I wish I could start this blog with all hearts, flowers and kumbaya feelings about the COVID-19 pandemic and subsequent lockdown… But I cannot! When things first started going south in March, I remained optimistic. I never ever dreamed life and America would completely halt. At first, I welcomed the order to shelter in place. My husband was unofficially (because the hospital didn’t have tests) diagnosed with Coronavirus just one day after we were forced to stay home. He stayed in our basement for two weeks and quarantined from the rest of our nuclear family. I did my best to take good care of him: I served him food and drinks several times a day, washed his clothes, sheets and bedding, prayed often that he would be OK and the rest of us in the home would be spared from the dreaded virus. During this time, all I thought about was being thankful that we were safe and asking God to please let this all pass soon. Worrying about toilet paper and paper towel shortages was the last of my concerns at that point. After 10 straight days with a fever, my husband was on the road to recovery. But our country was far from recovery. But still, for a while after my husband recovered, I welcomed the chance to slow down.
You see, I am a woman in my mid-40s… Oh dear, I don’t like writing or even thinking that’s what I am. I have three kids who are 16, 12 and 10. My husband is a consultant who travels every week while I manage the kids, my career and anything else life throws at us. Basically, I run around like a LUNATIC trying to make sure my kids don’t miss a practice, game, social event, school, a meal, a party, a play date, a doctor’s appointment. To most moms with three kids, this is the norm. Well, for me add trying to maintain some sort of career, be mindful of spending, wanting to look cute and put together AT ALL TIMES, not dare miss a gym session, weekly blowouts and manicures, acupuncture appointments, staying “in-the-know” on all pop culture and current events, being sure I have plans for Saturday nights (cute outfit a must) with the hubby who is only home on the weekends and being on time to Sunday mass with the family after (shamefully) typically too many cocktails on Saturday night… Hence why I welcomed the slow-down from this life I have created.

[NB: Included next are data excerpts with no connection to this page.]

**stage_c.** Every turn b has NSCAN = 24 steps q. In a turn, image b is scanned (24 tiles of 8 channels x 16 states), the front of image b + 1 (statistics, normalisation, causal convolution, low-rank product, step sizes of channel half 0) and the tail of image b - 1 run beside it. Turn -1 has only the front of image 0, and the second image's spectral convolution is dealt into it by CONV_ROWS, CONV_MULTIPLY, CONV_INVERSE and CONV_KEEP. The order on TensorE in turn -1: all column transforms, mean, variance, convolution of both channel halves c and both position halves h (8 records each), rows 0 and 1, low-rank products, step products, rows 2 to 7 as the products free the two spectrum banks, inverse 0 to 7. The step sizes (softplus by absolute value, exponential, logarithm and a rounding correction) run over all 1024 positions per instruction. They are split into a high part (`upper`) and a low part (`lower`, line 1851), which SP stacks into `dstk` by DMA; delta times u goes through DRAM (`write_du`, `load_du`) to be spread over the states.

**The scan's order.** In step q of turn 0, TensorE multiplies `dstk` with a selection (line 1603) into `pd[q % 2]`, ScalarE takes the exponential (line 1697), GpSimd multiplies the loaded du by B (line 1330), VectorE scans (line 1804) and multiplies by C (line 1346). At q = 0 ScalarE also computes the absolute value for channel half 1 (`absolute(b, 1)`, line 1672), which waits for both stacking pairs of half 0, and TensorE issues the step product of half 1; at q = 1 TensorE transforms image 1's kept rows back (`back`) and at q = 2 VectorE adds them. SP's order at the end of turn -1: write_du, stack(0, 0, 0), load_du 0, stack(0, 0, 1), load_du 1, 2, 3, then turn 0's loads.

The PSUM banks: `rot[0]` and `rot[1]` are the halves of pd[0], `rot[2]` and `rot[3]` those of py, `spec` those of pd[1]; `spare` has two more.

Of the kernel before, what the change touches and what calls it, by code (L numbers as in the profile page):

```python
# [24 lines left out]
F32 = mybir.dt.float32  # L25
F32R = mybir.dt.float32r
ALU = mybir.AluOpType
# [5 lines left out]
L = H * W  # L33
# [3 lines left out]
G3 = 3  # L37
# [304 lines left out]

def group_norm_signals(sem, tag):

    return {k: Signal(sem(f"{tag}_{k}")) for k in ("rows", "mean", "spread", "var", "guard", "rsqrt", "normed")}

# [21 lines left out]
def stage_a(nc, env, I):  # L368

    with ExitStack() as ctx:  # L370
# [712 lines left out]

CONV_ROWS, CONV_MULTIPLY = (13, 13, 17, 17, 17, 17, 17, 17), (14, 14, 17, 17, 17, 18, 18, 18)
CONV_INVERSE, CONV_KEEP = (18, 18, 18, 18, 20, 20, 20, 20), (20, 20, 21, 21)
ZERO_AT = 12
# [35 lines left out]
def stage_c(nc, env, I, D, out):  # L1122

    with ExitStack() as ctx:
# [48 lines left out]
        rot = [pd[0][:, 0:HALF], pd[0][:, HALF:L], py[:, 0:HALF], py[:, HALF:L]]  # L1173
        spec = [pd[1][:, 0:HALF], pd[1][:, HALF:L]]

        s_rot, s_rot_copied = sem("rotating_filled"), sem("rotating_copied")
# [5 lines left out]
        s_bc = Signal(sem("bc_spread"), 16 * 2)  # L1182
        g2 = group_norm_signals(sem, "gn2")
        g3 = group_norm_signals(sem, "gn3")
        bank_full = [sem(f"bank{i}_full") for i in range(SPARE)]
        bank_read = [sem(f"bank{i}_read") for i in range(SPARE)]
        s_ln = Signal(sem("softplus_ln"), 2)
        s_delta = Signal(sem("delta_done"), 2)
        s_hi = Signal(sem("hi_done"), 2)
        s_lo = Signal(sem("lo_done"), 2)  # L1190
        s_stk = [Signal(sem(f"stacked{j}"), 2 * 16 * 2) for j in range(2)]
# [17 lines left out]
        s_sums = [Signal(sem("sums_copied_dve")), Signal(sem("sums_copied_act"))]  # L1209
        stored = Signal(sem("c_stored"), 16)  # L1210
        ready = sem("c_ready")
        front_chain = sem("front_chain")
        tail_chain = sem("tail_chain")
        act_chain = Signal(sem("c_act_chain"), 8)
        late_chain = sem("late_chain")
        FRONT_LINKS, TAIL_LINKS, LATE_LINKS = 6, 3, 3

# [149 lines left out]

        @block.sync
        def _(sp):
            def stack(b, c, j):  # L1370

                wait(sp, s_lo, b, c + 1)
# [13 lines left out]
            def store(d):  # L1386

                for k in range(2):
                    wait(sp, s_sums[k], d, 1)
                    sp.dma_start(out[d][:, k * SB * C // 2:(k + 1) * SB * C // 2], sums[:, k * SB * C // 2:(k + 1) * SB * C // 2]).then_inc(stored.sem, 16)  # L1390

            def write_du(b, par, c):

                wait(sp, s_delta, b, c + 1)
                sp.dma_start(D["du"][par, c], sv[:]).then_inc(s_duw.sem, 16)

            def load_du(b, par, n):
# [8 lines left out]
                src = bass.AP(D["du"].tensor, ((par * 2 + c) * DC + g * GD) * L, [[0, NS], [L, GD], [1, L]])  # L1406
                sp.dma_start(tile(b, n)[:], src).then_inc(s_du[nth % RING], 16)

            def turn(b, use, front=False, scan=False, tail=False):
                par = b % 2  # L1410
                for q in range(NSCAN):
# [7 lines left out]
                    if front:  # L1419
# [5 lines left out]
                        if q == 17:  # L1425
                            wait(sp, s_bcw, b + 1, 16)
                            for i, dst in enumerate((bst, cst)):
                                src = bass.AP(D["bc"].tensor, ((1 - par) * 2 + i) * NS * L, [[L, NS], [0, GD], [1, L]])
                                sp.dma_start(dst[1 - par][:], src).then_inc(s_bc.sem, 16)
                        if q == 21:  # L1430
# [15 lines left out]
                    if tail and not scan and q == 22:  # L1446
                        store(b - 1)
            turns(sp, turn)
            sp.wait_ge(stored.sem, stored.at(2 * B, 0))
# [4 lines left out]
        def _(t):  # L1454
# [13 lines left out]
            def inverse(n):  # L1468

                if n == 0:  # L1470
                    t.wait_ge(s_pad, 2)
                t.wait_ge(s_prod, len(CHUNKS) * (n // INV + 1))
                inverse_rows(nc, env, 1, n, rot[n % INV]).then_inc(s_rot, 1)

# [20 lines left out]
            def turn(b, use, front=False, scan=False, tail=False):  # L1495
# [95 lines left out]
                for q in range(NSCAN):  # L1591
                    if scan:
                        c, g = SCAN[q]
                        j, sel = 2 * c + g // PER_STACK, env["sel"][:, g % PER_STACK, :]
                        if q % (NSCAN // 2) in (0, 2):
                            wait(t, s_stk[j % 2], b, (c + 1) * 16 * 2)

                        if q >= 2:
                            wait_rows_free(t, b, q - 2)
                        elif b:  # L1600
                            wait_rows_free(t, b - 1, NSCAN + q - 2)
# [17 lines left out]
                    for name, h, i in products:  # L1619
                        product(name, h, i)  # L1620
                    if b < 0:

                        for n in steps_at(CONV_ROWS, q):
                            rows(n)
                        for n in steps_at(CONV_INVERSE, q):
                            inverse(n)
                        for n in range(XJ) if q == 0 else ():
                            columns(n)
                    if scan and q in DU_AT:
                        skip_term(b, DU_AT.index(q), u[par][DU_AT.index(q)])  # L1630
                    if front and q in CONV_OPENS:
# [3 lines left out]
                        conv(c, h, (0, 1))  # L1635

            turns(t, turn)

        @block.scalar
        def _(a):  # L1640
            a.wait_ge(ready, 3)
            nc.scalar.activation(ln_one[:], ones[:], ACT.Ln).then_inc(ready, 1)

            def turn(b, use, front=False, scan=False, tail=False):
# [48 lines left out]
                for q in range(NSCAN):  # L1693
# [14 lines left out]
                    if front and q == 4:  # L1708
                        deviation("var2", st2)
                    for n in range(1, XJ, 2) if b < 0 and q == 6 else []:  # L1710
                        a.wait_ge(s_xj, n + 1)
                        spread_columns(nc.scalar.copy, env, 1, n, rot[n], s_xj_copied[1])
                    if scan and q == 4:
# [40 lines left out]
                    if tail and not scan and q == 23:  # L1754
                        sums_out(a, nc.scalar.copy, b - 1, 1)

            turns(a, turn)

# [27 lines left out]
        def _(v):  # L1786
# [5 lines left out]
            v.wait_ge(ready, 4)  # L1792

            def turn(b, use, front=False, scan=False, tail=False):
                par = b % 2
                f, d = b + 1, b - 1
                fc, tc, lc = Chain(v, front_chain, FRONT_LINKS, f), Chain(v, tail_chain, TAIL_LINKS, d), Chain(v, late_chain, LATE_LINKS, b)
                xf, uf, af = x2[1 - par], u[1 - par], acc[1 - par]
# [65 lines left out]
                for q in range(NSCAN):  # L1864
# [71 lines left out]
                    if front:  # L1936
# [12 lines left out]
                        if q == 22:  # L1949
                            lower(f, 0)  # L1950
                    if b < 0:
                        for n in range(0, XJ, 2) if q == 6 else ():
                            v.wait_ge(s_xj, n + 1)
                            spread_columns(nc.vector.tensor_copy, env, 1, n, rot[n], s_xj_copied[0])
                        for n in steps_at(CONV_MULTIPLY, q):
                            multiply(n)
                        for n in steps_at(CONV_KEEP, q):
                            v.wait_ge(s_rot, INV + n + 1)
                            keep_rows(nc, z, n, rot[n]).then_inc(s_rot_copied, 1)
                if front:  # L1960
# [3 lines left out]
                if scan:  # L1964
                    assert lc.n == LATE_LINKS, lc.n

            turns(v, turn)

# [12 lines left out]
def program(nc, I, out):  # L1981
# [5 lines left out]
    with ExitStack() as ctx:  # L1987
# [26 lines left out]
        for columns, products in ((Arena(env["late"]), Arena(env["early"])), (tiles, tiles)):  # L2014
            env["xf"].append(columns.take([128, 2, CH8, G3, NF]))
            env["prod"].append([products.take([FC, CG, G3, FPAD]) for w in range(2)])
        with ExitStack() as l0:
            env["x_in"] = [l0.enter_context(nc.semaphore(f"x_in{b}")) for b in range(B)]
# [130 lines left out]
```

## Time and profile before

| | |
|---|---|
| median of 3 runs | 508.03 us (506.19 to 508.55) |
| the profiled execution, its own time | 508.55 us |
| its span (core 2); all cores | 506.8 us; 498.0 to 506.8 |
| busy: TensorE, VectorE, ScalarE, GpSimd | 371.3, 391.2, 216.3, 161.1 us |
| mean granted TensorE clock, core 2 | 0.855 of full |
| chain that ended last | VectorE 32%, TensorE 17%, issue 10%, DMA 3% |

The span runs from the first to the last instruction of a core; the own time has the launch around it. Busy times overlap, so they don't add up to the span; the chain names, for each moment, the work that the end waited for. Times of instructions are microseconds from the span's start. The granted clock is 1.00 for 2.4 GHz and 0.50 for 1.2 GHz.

During the first months, I spent a lot of my new-found free time reading things I never had the time to dedicate to. I loved drinking my morning coffee in peace without rushing, throwing in one of the never-ending loads of laundry mid-day (I am convinced my laundry makes babies in the laundry basket), cooking for my kids with plenty of time for clean-up and no stress of what and where I had to rush to next. TIME was a coveted word in my personal vocabulary -- and suddenly I had more time than I ever thought possible. This feeling of enjoying my time stuck with me for quite a while.

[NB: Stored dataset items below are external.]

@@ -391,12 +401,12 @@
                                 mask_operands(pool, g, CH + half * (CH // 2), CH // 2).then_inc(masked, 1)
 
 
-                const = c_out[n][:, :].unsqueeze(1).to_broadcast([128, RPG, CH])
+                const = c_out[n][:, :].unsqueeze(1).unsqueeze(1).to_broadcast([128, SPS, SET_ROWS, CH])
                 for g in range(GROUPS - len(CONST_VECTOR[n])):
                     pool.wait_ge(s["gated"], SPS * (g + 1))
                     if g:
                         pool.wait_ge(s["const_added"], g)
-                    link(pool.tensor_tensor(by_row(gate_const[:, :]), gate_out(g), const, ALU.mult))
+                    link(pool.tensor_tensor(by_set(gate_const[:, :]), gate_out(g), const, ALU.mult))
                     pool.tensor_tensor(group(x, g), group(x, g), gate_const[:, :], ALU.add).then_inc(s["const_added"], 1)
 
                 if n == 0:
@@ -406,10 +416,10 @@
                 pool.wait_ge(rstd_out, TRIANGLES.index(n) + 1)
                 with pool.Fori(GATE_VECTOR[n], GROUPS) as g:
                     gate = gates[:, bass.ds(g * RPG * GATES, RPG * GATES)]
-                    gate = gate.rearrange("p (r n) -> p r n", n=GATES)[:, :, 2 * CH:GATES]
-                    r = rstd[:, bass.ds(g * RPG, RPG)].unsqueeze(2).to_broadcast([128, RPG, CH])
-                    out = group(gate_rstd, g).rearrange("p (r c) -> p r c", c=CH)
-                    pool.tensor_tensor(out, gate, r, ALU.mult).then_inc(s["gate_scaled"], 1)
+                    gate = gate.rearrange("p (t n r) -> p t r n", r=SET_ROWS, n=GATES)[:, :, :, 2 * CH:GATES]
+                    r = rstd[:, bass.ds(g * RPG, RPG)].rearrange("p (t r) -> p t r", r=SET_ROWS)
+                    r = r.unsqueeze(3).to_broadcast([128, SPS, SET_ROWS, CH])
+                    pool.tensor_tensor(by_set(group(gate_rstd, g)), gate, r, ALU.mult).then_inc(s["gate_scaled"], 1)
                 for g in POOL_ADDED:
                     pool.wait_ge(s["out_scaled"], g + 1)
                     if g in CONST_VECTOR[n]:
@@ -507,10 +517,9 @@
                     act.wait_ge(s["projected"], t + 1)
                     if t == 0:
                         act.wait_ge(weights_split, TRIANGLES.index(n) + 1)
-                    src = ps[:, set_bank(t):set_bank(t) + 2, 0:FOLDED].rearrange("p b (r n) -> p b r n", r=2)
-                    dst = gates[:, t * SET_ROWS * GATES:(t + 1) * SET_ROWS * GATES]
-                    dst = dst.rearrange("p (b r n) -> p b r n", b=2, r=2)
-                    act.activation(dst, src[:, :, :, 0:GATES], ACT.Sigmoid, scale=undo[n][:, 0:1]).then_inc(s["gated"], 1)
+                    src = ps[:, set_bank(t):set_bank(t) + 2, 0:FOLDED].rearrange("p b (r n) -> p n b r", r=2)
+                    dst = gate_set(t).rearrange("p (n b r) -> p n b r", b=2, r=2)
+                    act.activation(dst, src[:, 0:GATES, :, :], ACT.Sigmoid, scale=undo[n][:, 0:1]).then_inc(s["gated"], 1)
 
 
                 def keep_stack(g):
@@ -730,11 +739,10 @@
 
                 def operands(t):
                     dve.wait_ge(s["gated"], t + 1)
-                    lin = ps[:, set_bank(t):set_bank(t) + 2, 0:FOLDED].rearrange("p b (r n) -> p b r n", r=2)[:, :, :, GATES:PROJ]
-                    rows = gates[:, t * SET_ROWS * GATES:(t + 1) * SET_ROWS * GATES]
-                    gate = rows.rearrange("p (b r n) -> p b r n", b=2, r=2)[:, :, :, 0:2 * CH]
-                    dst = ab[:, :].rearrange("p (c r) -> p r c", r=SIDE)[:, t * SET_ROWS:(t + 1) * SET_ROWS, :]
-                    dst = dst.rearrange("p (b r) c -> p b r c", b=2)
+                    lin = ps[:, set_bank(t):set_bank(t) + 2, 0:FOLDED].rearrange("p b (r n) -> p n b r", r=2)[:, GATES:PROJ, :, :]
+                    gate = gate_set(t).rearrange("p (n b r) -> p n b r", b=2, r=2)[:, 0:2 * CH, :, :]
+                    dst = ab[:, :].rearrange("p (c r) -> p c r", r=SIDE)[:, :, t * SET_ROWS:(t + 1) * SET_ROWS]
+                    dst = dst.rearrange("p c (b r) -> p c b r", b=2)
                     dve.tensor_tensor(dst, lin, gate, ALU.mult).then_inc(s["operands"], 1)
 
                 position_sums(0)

I always like to look put-together -- and that was still true even as the world around me was falling apart. I still wanted to take some of my time to make sure I looked good. I have long believed, “If you feel good, you do good.” Every morning during the pandemic, despite having nowhere to go, I would still wake up, clean myself up and sit at my vanity to put on make-up. Next I would ask myself, “What should I wear today?” Ha, funny self-proposed question given the circumstances. Before the pandemic, I would usually wake up and get dressed in my gym clothes with the plan to kill it at the gym after getting the kids off to school. These days, being comfortable, feeling good and looking cute on the off chance my husband might notice seem to be a priority for my personal well-being. I decided that my gym clothes with stretch aren’t the best daily option because of the spandex, the clothes grow with me, and during lockdown the kitchen and I have developed a whole new intimate relationship. No place to go, constant fear and unrest. The news and social media only bring me down and make me think of “What if’s?” and not even knowing who and what to trust anymore.
I decided to focus on what I could take into my own hands during this terrible crisis. A few things came to mind: Focus on the things that I love! You can only experience abundance when you are feeling abundant. I know it sounds nuts, but it is true. Everything is energy, and the more I find myself focusing on lack, the more lack I am creating around me. As I lacked being able to go out and do what I wanted, I still worked to create an abundant, positive energy. I also decided to chase to legit CHASE the fun! I vowed to sing, dance walk, joke, spend time with my kids and socialize more with the goal of just having fun. Lastly, through all of this, I decided to make feeling good a priority. I realize that I can be so discipled about organizing, taking care of my kids, cooking, working out, career, my marriage, looking good etc. But I also need to be devoted to my feelings, too. So now every day I think to myself, “Self, what is going to make you feel good?” And then I say, “Go do it, Francis Alpha Woman!”. My morning and evening mantra, “I decided everything is possible and success is inevitable".